离线下来，对询问的 $r$ 扫描线，维护 $z_i=\max\{j|i\in[l_j,r_j],j\le r\}$，$d_x=\sum\limits_{z_i=x}v_{z_i}$。

若 $z_i\ge l$，则 $a_i=v_{z_i}$，否则 $a_i=0$，则询问 $l,r$ 的答案为 $\sum\limits_{z_i\ge l}v_{z_i}=\sum\limits_{i\ge l}d_i$。

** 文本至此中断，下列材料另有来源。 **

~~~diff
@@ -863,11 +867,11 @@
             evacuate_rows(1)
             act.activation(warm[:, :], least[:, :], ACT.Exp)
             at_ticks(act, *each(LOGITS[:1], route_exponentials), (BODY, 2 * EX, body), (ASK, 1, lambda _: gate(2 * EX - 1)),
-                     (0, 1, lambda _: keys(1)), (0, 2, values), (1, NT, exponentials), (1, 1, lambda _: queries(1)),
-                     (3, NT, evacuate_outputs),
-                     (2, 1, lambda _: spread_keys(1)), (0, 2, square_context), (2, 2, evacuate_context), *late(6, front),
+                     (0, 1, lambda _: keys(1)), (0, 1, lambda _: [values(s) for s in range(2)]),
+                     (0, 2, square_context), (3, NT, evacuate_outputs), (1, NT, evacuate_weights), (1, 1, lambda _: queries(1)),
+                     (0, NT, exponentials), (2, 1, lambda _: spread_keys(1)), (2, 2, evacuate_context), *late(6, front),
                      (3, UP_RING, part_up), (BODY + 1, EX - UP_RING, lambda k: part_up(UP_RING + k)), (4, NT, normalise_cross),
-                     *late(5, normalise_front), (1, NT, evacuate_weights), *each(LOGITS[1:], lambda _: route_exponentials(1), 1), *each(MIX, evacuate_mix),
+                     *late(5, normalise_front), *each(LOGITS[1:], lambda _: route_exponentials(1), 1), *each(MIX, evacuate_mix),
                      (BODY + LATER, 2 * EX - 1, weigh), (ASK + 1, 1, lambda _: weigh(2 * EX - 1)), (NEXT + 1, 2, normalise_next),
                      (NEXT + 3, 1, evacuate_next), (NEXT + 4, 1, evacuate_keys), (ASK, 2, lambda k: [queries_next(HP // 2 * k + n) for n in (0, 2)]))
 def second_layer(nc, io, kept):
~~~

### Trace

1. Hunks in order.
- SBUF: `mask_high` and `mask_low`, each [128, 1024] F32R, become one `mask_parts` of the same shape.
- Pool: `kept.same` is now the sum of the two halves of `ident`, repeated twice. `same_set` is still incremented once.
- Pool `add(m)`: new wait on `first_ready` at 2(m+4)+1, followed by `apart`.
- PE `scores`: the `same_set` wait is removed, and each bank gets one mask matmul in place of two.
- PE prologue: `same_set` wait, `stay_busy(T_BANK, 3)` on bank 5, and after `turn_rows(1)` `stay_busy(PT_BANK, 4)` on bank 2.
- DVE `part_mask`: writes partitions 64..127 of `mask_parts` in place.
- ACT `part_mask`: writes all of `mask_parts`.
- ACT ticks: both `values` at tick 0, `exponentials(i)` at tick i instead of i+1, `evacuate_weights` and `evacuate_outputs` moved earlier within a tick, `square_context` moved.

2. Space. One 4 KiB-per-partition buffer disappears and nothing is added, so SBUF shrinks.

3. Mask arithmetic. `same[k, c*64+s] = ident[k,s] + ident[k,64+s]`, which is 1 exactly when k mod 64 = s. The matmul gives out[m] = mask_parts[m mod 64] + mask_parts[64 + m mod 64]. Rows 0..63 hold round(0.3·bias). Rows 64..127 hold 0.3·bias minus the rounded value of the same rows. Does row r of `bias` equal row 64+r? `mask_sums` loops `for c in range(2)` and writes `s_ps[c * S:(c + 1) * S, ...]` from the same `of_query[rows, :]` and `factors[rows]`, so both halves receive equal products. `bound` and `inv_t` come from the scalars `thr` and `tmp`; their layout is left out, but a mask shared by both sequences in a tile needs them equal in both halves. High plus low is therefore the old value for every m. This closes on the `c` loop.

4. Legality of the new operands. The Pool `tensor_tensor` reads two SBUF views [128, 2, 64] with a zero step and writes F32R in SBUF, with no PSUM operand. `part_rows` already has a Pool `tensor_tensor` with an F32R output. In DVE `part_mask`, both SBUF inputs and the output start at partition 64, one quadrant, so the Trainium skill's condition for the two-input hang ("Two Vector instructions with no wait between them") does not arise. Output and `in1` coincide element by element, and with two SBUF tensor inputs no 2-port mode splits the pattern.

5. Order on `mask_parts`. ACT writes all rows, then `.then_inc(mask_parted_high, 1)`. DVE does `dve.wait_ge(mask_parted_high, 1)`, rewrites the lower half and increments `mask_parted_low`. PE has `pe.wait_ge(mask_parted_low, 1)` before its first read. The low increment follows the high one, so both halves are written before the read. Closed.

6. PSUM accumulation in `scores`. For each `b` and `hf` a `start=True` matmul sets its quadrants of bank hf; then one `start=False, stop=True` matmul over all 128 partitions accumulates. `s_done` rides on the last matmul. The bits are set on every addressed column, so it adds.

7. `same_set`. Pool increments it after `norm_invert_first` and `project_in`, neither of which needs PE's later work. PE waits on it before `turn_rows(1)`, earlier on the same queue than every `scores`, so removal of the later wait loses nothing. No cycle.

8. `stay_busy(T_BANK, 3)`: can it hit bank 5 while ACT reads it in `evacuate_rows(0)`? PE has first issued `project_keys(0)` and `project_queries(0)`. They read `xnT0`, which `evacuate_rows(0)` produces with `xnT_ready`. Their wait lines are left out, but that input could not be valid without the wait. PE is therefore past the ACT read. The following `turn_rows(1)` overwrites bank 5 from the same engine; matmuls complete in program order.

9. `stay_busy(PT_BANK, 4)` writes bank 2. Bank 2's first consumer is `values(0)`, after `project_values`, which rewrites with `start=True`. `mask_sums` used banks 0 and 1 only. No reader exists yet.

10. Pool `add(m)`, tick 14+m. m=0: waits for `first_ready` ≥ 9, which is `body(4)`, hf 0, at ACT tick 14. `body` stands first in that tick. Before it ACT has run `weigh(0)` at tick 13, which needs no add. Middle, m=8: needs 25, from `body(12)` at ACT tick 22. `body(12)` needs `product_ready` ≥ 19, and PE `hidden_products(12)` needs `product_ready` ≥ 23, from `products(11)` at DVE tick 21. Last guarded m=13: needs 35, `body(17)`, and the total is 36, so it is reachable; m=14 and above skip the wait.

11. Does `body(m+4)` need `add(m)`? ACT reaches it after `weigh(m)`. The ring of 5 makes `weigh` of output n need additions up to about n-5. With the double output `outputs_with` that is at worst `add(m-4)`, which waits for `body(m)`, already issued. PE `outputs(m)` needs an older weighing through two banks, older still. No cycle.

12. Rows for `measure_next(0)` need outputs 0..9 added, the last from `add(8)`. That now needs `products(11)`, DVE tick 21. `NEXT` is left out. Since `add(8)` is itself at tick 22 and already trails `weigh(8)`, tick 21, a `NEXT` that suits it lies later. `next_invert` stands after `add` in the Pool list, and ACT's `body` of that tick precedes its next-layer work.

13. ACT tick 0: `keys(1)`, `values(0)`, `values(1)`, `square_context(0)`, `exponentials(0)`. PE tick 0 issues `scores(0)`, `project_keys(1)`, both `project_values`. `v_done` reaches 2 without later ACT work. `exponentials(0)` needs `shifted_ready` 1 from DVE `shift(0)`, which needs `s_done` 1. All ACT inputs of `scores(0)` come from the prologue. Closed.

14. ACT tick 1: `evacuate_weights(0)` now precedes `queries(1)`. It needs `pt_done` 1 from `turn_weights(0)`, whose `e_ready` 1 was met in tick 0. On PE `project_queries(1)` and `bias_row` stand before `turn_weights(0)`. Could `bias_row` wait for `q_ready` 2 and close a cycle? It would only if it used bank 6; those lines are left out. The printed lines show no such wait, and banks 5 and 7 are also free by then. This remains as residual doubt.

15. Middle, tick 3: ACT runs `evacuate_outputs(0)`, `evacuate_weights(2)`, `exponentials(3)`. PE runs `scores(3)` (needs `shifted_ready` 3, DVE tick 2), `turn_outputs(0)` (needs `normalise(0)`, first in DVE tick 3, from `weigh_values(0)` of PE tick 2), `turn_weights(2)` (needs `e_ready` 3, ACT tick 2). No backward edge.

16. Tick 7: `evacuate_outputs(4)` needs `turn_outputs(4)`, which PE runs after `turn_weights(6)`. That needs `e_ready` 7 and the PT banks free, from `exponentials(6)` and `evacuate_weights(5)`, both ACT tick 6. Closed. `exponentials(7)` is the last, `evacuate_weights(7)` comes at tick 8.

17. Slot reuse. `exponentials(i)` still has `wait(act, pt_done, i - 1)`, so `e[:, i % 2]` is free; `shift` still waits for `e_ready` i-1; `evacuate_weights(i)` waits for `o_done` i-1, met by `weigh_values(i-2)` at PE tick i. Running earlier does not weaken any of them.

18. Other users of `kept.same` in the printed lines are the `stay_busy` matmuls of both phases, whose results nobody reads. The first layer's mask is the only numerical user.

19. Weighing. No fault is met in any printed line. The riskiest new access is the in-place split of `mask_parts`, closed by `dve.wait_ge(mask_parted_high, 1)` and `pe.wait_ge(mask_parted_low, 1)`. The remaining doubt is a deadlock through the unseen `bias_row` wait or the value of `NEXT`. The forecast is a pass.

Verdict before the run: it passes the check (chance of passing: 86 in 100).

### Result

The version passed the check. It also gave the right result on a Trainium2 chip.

ODT 维护 $z_i$，同时 BIT 维护 $d_i$。

#include <set>
#include <cstdio>
#include <algorithm>
using namespace std;
struct S
{
    int l, r, i;
} k[500050];
struct N
{
    int l, r, z;
    bool operator<(N b) const { return l < b.l; }
};
set<N> s;
set<N>::iterator i, j;
long long c[500050], g[500050];
int n, m, q, l[500050], r[500050], v[500050];
bool C(S a, S b) { return a.r < b.r; }
void M(int x, long long k)
{
    for (; x; x &= x - 1)
        c[x] += k;
}
long long Q(int x)
{
    long long q = 0;
    for (; x <= n; x += x & -x)
        q += c[x];
    return q;
}
set<N>::iterator S(int k)
{
    i = s.lower_bound({k});
    if (i != s.end() && i->l == k)
        return i;
    int l = (--i)->l, r = i->r, z = i->z;
    s.erase(i);
    s.insert({l, k - 1, z});
    return s.insert({k, r, z}).first;
}
void A(int l, int r, int z)
{
    M(z, 1ll * v[z] * (r - l + 1));
    j = S(r + 1);
    i = S(l);
    for (set<N>::iterator k = i; k != j; ++k)
        M(k->z, -1ll * v[k->z] * (k->r - k->l + 1));
    s.erase(i, j);
    s.insert({l, r, z});
}
int main()
{
    scanf("%d%d%d", &n, &m, &q);
    for (int i = 1; i <= m; ++i)
        s.insert({i, i, 0});
    for (int i = 1; i <= n; ++i)
        scanf("%d%d%d", l + i, r + i, v + i);
    for (int i = 0; i < q; ++i)
        scanf("%d%d", &k[i].l, &k[i].r), k[i].i = i;
    sort(k, k + q, C);
    for (int i = 0, j = 0; i < q; ++i)
    {
        while (j < k[i].r)
            ++j, A(l[j], r[j], j);
        g[k[i].i] = Q(k[i].l);
    }
    for (int i = 0; i < q; ++i)
        printf("%lld\n", g[i]);
    return 0;
}